Applying the rules in the correct cascade order

The style object has properties corresponding to every visual attribute (all CSS attributes but more generic). If the property is not defined by any of the matched rules, then some properties can be inherited by the parent element style object. Other properties have default values.

The problem begins when there is more than one definition - here comes the cascade order to solve the issue.

Style sheet cascade order

A declaration for a style property can appear in several style sheets, and several times inside a style sheet. This means the order of applying the rules is very important. This is called the "cascade" order. According to CSS2 spec, the cascade order is (from low to high):

  1. Browser declarations
  2. User normal declarations
  3. Author normal declarations
  4. Author important declarations
  5. User important declarations

The browser declarations are least important and the user overrides the author only if the declaration was marked as important. Declarations with the same order will be sorted by specificity and then the order they are specified. The HTML visual attributes are translated to matching CSS declarations . They are treated as author rules with low priority.

Specificity

The selector specificity is defined by the CSS2 specification as follows:

  1. count 1 if the declaration it is from is a 'style' attribute rather than a rule with a selector, 0 otherwise (= a)
  2. count the number of ID attributes in the selector (= b)
  3. count the number of other attributes and pseudo-classes in the selector (= c)
  4. count the number of element names and pseudo-elements in the selector (= d)

Concatenating the four numbers a-b-c-d (in a number system with a large base) gives the specificity.

The number base you need to use is defined by the highest count you have in one of the categories.

For example, if a=14 you can use hexadecimal base. In the unlikely case where a=17 you will need a 17 digits number base. The later situation can happen with a selector like this: html body div div p… (17 tags in your selector… not very likely).

Some examples:

 *             {}  /* a=0 b=0 c=0 d=0 -> specificity = 0,0,0,0 */
li {} /* a=0 b=0 c=0 d=1 -> specificity = 0,0,0,1 */
li:first-line {} /* a=0 b=0 c=0 d=2 -> specificity = 0,0,0,2 */
ul li {} /* a=0 b=0 c=0 d=2 -> specificity = 0,0,0,2 */
ul ol+li {} /* a=0 b=0 c=0 d=3 -> specificity = 0,0,0,3 */
h1 + *[rel=up]{} /* a=0 b=0 c=1 d=1 -> specificity = 0,0,1,1 */
ul ol li.red {} /* a=0 b=0 c=1 d=3 -> specificity = 0,0,1,3 */
li.red.level {} /* a=0 b=0 c=2 d=1 -> specificity = 0,0,2,1 */
#x34y {} /* a=0 b=1 c=0 d=0 -> specificity = 0,1,0,0 */
style="" /* a=1 b=0 c=0 d=0 -> specificity = 1,0,0,0 */

Sorting the rules

After the rules are matched, they are sorted according to the cascade rules. WebKit uses bubble sort for small lists and merge sort for big ones. WebKit implements sorting by overriding the ">" operator for the rules:

static bool operator >(CSSRuleData& r1, CSSRuleData& r2)
{
int spec1 = r1.selector()->specificity();
int spec2 = r2.selector()->specificity();
return (spec1 == spec2) : r1.position() > r2.position() : spec1 > spec2;
}

Gradual process

WebKit uses a flag that marks if all top level style sheets (including @imports) have been loaded. If the style is not fully loaded when attaching, place holders are used and it is marked in the document, and they will be recalculated once the style sheets were loaded.

Layout

When the renderer is created and added to the tree, it does not have a position and size. Calculating these values is called layout or reflow.
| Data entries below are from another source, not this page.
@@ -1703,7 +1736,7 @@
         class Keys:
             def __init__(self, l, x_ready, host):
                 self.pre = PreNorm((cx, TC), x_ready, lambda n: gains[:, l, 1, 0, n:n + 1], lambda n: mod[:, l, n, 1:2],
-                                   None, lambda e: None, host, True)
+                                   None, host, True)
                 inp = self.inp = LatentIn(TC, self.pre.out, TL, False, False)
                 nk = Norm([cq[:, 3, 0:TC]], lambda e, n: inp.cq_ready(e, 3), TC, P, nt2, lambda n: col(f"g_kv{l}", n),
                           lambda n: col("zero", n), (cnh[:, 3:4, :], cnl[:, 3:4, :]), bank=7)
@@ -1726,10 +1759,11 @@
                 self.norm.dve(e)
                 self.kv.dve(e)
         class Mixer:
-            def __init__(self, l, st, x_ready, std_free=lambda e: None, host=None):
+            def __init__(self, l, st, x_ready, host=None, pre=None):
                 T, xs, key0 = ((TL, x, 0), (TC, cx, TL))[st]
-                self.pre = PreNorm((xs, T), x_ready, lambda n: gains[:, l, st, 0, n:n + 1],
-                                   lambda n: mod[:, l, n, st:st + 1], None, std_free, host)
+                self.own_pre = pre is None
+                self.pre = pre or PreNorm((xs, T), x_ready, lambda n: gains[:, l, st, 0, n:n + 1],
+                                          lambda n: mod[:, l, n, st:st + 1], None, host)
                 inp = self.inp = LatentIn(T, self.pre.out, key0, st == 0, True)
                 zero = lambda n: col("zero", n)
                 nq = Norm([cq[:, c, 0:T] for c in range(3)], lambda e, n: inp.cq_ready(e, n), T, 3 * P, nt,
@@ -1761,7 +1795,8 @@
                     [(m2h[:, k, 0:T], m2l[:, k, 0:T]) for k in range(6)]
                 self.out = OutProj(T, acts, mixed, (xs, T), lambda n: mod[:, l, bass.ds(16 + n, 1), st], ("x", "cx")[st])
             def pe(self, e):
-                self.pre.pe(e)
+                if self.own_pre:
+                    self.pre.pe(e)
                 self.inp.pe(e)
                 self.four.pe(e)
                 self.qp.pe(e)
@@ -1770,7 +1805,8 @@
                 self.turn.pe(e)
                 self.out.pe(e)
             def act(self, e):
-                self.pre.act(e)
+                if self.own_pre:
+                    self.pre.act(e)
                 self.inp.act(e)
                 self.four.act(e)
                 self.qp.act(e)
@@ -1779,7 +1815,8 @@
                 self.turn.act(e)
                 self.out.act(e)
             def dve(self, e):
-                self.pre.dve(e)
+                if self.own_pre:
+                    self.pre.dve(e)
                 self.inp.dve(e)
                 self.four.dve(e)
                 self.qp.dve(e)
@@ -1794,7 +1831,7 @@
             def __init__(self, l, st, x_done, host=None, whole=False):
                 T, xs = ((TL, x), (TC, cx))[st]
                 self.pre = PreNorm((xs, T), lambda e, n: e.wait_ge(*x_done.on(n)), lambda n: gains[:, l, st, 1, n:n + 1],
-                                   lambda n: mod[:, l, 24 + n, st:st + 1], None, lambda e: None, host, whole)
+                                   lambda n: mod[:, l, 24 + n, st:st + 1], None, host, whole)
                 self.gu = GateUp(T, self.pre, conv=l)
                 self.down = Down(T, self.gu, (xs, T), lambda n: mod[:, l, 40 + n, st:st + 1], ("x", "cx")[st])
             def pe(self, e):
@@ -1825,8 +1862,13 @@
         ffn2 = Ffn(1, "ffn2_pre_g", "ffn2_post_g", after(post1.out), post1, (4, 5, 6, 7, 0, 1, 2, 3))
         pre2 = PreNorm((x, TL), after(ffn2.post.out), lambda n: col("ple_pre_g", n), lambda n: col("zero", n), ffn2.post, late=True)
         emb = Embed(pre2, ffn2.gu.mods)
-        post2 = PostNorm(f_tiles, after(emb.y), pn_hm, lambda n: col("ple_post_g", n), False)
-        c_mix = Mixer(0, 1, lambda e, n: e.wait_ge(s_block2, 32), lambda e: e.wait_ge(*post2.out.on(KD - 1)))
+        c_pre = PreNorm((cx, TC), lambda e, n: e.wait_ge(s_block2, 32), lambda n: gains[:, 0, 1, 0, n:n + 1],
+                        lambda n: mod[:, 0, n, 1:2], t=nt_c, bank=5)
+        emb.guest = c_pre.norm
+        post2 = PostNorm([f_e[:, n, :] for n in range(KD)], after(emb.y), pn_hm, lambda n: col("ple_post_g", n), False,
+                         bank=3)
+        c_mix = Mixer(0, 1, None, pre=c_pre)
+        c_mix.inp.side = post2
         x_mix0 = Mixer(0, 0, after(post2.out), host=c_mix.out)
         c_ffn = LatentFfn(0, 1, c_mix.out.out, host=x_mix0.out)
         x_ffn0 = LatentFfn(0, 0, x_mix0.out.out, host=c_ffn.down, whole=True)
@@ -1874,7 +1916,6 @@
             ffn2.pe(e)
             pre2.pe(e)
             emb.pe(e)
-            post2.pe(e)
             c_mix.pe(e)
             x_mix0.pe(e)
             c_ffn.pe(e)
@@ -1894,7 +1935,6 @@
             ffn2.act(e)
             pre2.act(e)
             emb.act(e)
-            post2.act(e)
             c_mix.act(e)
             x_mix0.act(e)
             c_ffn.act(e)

HTML uses a flow based layout model, meaning that most of the time it is possible to compute the geometry in a single pass. Elements later "in the flow" typically do not affect the geometry of elements that are earlier "in the flow", so layout can proceed left-to-right, top-to-bottom through the document. There are exceptions: for example, HTML tables may require more than one pass.

The coordinate system is relative to the root frame. Top and left coordinates are used.

Layout is a recursive process. It begins at the root renderer, which corresponds to the <html> element of the HTML document. Layout continues recursively through some or all of the frame hierarchy, computing geometric information for each renderer that requires it.

The position of the root renderer is 0,0 and its dimensions are the viewport - the visible part of the browser window.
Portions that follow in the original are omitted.